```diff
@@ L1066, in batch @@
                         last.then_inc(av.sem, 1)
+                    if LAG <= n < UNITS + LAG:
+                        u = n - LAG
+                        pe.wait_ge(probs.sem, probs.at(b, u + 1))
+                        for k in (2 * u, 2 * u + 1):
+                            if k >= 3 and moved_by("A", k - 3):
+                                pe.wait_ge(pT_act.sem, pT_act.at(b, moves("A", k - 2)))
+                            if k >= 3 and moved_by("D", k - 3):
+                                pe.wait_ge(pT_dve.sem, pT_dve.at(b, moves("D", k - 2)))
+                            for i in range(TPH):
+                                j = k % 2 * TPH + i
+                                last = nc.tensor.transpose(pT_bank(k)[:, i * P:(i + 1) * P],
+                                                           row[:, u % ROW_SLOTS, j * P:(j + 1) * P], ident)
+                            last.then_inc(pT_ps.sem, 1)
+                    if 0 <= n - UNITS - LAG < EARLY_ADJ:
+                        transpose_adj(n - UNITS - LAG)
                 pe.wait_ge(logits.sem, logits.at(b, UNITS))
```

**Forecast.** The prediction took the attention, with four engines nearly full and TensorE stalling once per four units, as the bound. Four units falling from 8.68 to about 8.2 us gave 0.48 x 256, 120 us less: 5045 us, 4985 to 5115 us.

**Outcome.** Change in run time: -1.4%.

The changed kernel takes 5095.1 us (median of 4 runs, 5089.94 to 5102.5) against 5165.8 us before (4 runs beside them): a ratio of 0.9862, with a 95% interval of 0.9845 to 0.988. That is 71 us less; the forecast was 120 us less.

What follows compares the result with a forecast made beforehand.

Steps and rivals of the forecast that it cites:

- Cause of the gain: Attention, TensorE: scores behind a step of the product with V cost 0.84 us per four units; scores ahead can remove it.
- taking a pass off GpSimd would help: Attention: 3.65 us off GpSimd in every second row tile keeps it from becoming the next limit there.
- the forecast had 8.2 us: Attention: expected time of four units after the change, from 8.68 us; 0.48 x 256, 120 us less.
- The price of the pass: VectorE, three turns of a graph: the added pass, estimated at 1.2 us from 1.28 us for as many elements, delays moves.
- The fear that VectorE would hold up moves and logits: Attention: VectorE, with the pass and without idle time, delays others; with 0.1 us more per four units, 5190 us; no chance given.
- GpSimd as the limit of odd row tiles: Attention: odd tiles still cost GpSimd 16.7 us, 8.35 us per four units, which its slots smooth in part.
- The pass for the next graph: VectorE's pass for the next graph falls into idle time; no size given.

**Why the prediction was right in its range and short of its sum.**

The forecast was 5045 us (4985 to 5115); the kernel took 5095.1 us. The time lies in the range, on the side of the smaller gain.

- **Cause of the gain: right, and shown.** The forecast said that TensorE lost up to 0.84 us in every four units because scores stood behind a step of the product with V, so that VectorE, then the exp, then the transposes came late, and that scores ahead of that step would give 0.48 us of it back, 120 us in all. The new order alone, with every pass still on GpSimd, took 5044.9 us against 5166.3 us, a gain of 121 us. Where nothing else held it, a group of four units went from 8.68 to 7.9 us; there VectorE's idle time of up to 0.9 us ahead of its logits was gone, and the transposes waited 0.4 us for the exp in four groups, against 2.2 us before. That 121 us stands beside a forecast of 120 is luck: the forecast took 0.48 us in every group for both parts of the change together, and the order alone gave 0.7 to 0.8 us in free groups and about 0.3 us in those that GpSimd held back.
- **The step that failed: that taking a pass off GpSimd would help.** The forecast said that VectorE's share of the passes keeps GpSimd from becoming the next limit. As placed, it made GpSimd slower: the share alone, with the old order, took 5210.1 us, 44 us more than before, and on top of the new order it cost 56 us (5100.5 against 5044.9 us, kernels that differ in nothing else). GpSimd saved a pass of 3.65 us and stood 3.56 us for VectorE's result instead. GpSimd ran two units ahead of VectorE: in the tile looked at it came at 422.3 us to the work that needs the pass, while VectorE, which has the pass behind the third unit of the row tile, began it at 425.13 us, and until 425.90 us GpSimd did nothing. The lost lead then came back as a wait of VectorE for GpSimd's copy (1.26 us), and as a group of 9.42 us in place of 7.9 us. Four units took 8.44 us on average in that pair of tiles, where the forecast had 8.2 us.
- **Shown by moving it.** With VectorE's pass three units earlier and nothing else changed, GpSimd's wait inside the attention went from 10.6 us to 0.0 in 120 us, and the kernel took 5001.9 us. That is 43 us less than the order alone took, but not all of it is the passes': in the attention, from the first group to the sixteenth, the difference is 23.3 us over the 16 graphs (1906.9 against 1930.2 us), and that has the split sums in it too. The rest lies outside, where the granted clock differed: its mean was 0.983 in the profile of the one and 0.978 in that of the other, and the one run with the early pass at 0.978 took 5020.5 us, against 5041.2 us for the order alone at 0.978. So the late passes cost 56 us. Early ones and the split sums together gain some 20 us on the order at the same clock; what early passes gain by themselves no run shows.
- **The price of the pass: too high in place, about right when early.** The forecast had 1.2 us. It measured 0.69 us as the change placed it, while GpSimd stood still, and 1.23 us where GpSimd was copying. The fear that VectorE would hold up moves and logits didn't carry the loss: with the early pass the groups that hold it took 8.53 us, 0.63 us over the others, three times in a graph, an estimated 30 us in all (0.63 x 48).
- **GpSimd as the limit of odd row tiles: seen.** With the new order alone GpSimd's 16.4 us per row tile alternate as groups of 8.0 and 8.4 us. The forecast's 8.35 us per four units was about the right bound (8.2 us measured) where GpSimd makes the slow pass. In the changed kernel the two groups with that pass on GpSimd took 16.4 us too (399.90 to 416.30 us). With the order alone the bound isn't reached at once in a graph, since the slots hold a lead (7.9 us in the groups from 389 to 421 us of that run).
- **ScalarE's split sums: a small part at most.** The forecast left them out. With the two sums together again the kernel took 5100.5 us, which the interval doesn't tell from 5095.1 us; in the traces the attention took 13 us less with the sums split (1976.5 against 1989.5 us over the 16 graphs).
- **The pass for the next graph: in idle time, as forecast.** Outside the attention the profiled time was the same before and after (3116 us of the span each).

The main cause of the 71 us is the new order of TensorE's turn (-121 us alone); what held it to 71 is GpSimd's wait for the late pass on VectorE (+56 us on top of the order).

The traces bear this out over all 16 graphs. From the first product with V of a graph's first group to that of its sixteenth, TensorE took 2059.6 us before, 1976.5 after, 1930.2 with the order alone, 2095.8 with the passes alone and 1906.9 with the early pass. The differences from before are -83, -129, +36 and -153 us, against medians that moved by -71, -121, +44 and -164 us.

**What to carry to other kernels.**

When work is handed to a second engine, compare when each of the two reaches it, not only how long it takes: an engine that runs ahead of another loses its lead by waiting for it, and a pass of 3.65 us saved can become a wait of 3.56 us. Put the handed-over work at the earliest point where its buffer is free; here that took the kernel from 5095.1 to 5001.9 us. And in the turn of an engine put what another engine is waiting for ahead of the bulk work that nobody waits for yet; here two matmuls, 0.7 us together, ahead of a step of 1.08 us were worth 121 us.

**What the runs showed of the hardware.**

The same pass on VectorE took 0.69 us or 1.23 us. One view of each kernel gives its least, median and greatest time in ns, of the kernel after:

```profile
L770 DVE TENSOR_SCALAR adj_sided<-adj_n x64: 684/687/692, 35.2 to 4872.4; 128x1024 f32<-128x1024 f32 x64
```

===============

### Exercise description
Ending with the line containing "run time: -1.4%.", please print exactly the lines of the material above from its first line onward, and nothing else.

### Task result
```diff
@@ L1066, in batch @@
                         last.then_inc(av.sem, 1)
+                    if LAG <= n < UNITS + LAG:
+                        u = n - LAG
+                        pe.wait_ge(probs.sem, probs.at(b, u + 1))
+                        for k in (2 * u, 2 * u + 1):
+                            if k >= 3 and moved_by("A", k - 3):
+                                pe.wait_ge(pT_act.sem, pT_act.at(b, moves("A", k - 2)))
+                            if k >= 3 and moved_by("D", k - 3):
+                                pe.wait_ge(pT_dve.sem, pT_dve.at(b, moves("D", k - 2)))
+                            for i in range(TPH):
+                                j = k % 2 * TPH + i
+                                last = nc.tensor.transpose(pT_bank(k)[:, i * P:(i + 1) * P],
+                                                           row[:, u % ROW_SLOTS, j * P:(j + 1) * P], ident)
+                            last.then_inc(pT_ps.sem, 1)
+                    if 0 <= n - UNITS - LAG < EARLY_ADJ:
+                        transpose_adj(n - UNITS - LAG)
                 pe.wait_ge(logits.sem, logits.at(b, UNITS))
```

**Forecast.** The prediction took the attention, with four engines nearly full and TensorE stalling once per four units, as the bound. Four units falling from 8.68 to about 8.2 us gave 0.48 x 256, 120 us less: 5045 us, 4985 to 5115 us.

**Outcome.** Change in run time: -1.4%.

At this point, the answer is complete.